A via do habeas corpus não substitui o recurso próprio previsto na legislação. Logo, o que se percebe é que o impetrante aviou o presente remédio heróico como sucedâneo recursal, situação não permitida pelo regramento em vigor, bem como pela juríprudência.
Veja-se: “1.
Diante da utilização crescente e sucessiva do habeas corpus, o Superior Tribunal de Justiça passou a acompanhar a orientação da Primeira Turma do Supremo Tribunal Federal, no sentido de ser inadmissível o emprego do writ como sucedâneo de recurso ou revisão criminal, a fim de que não se desvirtue a finalidade dessa garantia constitucional, sem olvidar a possibilidade de concessão da ordem, de ofício, nos casos de flagrante ilegalidade.” (AgRg no HC 638.546/SP, Rel.

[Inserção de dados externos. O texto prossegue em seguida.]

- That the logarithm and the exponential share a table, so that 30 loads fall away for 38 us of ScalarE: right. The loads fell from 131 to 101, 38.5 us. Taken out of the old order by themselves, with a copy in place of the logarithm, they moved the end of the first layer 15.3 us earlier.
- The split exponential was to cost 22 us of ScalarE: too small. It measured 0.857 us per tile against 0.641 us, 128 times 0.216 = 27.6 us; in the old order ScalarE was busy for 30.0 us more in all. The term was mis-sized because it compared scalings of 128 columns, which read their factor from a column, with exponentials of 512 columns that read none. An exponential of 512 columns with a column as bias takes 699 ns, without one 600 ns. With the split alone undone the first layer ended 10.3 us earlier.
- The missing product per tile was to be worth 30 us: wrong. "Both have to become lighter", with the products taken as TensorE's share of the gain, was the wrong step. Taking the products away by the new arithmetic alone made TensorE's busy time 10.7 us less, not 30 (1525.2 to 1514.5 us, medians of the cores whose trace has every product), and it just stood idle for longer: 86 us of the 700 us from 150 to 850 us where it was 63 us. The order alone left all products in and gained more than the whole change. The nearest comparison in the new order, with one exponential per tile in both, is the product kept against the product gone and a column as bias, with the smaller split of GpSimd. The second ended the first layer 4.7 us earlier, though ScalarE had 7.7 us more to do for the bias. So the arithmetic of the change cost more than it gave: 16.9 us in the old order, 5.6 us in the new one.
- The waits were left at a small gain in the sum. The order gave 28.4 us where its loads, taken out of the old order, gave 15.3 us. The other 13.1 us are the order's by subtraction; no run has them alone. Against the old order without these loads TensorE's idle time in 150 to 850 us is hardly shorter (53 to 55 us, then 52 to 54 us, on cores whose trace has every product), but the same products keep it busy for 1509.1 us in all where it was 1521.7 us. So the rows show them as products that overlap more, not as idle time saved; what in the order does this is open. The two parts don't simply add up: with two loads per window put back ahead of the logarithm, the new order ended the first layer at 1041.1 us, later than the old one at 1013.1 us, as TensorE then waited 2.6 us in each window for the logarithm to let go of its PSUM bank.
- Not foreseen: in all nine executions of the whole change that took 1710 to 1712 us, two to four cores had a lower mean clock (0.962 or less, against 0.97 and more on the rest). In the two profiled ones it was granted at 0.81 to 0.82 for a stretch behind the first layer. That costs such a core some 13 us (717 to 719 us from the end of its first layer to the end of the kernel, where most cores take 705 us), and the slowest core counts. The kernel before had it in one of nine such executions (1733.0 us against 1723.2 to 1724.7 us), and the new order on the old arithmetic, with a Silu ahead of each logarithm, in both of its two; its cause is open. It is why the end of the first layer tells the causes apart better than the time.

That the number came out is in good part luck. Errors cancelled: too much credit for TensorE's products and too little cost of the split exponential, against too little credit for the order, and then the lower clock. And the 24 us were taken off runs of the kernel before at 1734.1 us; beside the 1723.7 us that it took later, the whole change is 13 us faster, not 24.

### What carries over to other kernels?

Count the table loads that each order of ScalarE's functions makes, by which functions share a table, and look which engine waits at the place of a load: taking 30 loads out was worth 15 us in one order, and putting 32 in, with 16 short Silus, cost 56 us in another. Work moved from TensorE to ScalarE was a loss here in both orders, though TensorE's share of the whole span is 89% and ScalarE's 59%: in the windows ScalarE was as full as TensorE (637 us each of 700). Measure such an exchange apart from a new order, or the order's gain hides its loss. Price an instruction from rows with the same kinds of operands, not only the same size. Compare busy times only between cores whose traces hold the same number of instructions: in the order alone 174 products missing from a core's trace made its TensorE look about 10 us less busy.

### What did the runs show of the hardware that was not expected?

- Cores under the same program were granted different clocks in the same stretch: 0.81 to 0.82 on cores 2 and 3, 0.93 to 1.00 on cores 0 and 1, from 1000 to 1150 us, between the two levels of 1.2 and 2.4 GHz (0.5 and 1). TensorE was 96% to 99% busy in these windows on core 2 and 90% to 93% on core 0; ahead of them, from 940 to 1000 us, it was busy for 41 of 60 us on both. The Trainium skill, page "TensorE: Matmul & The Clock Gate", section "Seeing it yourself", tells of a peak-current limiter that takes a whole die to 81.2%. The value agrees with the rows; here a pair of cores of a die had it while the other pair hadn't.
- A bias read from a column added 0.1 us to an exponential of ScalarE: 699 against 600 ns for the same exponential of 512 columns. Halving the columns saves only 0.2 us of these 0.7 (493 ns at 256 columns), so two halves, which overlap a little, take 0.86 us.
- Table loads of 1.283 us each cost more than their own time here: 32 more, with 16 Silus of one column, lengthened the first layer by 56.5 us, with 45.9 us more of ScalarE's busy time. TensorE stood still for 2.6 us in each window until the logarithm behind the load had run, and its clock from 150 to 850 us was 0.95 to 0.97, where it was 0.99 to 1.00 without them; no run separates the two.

Ministro REYNALDO SOARES DA FONSECA, QUINTA TURMA, julgado em 02/02/2021, DJe 04/02/2021).
Portanto, o habeas corpus ora impetrado configura instrumento alternativo ao recurso cabível, por via inadequada, sem que se evidencie qualquer ilegalidade flagrante ou situação excepcional que justifique a superação da vedação jurisprudencial quanto à fungibilidade recursal.
Dessa forma, existindo recurso próprio para o questionamento trazido pelo impetrante, incabível se torna a impetração de Habeas Corpus, pois há ausência de pressupostos processuais, quais sejam: cabimento e adequação da via eleita.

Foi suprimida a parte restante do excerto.